Agaché la cabeza, yo no era capaz de nada. Ni siquiera de pensar.
¿Hay algo peor que ver morir a tu mamá? Sí. Tener que hacer los trámites para su entierro. Y, al ser su única pariente, me tocó hacerlos a mí. Debo decir que no estuve sola. Mi amiga Martina me acompañó en todo momento junto con su primo. El doctor al que llamó Daniel dio el certificado, lo de mi mamá fue un ataque cardíaco, por lo que no consideró necesario llevarla a un servicio médico, así que ellos me acompañaron a tramitar los papeles, a ver el cementerio. En unas horas ya estaba todo listo. La funeraria, el cementerio, los documentos... Fue un proceso horrible.
Mi mamá era una mujer muy querida por todos en el barrio, por lo que llegó mucha gente a acompañarla. La velamos en mi casa. Yo no me moví del lado del féretro.
―Amiga, tienes que sentarte y descansar ―me sugirió Martina.
Yo acepté porque sabía que eso tenía que hacer, no por otra cosa. Ella se sentó a mi lado sin decir nada. Solo me abrazó de los hombros.
―Ya ―dijo un joven que venía entrando con unas bolsas y se detuvo frente a Martina. Detrás venía con dos mujeres y otro hombre.
―Vamos a la cocina ―respondió mi amiga―. Quédate tranquila, yo ya vengo, voy a preparar unas cositas para la gente.
Para mí, aunque la entendía, estaba hablando en c***o.
Quería seguir llorando y no podía, ¿por qué a veces se secan las lágrimas, pero no el llanto?
―Hija...
Alcé la mirada y el rostro de esa mujer era el último que quería ver.
―¿Que quiere? ―le pregunté molesta.
―Zoila era mi hermana―respondió lacónica.
―No, ella dejó de ser familia de ustedes cuando mi papá nos abandonó, ¿o se les olvida? ―le hablé no solo a esa mujer, también a sus hijos que la acompañaban.
―Aun así ―replicó.
―Aun así, ¿qué? ¿Qué saca con venir a verla en un cajón si su ausencia en vida fue lo que apuró su muerte?
―No es verdad.
―Que la madre de uno la rechace debe ser uno de los peores dolores que una persona pueda sentir. Y toda su familia le dio la espalda.
―Ella tuvo la culpa, si tu padre se fue...
―Si mi padre se fue, fue porque él quiso.
―¡Ella lo engañó! ―exclamó en voz baja.
―Yo no lo creo, pero aunque así hubiera sido, eso no le daba derecho a él de abandonarnos, de abandonarme a mí; ni a ustedes de rechazarnos. Ella era la de la familia, no él.
―Menos mal que no vino mi mamá, tu abuela está muy enferma y no puede pasar malos ratos.
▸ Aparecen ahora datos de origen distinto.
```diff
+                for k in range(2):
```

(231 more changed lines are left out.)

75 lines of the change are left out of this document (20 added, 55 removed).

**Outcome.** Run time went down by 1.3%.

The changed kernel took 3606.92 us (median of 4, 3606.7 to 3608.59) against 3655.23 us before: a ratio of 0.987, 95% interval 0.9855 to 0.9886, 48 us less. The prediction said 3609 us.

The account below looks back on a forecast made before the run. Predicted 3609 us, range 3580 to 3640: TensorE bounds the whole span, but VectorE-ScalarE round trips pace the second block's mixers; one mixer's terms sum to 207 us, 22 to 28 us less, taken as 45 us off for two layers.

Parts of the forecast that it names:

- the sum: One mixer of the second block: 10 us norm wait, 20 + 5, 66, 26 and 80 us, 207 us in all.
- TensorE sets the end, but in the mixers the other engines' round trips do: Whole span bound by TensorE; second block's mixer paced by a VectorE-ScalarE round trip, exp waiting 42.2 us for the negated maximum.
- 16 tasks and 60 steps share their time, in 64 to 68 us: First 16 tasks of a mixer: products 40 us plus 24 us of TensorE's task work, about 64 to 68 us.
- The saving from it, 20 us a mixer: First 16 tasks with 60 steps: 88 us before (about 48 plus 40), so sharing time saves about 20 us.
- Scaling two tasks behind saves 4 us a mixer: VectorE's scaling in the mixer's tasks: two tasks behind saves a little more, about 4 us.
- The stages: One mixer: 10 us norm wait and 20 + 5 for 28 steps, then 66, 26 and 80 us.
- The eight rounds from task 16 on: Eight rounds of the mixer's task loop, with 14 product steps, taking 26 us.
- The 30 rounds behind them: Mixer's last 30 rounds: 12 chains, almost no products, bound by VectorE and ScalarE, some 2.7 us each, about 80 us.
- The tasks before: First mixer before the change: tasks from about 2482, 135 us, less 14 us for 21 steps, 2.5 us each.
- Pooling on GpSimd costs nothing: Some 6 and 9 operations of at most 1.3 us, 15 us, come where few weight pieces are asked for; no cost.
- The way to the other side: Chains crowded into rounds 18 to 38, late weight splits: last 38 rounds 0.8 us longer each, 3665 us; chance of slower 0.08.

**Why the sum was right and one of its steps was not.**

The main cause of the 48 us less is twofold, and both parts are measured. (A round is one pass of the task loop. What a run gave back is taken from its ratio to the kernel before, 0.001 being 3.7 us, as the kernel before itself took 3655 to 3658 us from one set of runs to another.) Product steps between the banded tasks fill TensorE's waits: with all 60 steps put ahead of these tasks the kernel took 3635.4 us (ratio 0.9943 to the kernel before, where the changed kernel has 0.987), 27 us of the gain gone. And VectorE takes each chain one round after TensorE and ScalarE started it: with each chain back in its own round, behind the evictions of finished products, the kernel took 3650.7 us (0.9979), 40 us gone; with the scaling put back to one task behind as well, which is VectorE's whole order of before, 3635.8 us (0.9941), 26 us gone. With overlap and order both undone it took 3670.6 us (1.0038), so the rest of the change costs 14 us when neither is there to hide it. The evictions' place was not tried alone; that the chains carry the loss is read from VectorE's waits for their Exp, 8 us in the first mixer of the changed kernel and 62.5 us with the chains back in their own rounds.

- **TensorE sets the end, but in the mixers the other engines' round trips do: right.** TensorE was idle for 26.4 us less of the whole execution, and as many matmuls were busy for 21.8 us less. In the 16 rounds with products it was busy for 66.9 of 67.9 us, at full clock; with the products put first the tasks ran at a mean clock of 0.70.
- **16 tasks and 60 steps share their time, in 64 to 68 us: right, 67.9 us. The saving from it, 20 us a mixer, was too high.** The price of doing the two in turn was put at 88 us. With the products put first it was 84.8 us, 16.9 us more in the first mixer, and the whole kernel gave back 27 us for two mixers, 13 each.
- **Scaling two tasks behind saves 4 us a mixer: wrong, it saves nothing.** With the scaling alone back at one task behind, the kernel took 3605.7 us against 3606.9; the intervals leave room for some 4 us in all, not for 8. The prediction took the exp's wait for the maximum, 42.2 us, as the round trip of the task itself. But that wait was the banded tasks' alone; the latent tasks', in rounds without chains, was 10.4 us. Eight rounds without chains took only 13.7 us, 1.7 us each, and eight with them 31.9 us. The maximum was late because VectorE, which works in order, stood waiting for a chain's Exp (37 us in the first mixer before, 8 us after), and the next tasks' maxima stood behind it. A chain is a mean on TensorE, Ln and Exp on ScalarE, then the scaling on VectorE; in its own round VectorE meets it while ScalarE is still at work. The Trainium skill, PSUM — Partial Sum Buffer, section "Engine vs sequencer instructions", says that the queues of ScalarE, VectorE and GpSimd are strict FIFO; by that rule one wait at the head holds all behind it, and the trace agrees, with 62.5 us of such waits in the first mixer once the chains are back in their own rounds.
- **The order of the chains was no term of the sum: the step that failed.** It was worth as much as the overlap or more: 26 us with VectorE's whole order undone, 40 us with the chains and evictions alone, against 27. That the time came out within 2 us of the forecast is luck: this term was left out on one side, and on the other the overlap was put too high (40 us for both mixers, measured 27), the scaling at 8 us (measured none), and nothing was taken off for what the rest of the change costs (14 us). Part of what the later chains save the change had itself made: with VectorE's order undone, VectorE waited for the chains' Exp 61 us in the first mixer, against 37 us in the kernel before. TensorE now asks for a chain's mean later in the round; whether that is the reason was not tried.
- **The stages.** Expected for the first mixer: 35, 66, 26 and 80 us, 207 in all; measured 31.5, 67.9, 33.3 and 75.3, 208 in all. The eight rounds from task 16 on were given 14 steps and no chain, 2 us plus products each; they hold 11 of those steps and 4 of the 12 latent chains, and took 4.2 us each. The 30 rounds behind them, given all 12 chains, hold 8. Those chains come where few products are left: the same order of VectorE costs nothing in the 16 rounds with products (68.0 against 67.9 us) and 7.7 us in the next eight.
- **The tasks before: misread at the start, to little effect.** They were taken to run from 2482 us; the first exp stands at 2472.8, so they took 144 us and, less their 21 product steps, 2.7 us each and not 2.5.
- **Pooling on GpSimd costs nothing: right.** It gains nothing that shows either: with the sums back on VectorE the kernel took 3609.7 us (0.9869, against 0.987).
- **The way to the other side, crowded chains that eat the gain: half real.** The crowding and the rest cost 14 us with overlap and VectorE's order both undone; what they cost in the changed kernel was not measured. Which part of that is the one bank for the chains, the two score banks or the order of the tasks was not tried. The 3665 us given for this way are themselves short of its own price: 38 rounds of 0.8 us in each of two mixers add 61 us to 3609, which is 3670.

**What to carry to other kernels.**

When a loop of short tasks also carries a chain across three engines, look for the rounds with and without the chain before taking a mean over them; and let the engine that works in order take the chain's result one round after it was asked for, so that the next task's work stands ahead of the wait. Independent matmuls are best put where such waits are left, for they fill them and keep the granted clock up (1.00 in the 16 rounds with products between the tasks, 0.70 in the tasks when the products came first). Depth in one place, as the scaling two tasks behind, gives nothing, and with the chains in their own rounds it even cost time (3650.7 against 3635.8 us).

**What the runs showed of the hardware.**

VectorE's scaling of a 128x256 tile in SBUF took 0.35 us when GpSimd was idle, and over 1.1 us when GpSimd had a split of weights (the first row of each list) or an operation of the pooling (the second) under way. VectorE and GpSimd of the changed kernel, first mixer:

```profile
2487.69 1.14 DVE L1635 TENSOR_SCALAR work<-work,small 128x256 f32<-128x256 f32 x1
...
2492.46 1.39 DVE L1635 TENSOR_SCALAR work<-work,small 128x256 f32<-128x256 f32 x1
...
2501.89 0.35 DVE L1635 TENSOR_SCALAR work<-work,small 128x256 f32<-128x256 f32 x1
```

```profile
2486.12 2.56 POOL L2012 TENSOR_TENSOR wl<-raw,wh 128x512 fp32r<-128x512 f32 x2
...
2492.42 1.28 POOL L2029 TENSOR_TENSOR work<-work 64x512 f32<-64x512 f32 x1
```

―Mi abuela murió cuando yo tenía siete años, no sé de qué abuela me habla.
―No digas eso.
―Lo digo y lo afirmo, señora, por favor, váyase, no tiene nada que hacer aquí.
―Sigues enojada con nosotros.
―Y ahora más que nunca, señora; ahora que viene, cínicamente, a su velorio, como si alguna vez ella le hubiese interesado.
―Yo la quería, era mi hermana.
―Poco se notó.
―Mi mamá está enferma, no puedes tratarla así ―intervino uno de mis primos, ya ni me acordaba de su nombre.
―Pues entonces no debió venir. Váyanse.
―¿Me estás echando? ―me preguntó la mujer.
―Sí, no la quiero ver aquí, ni a usted, ni a sus hijos.
―No me puedes echar del velorio de mi hermana.
―Es mi casa y aquí admito a quien se me da la gana, aunque sea el velorio de mi mamá.
Uno de los hijos de esa mujer se la llevó sin decir nada más.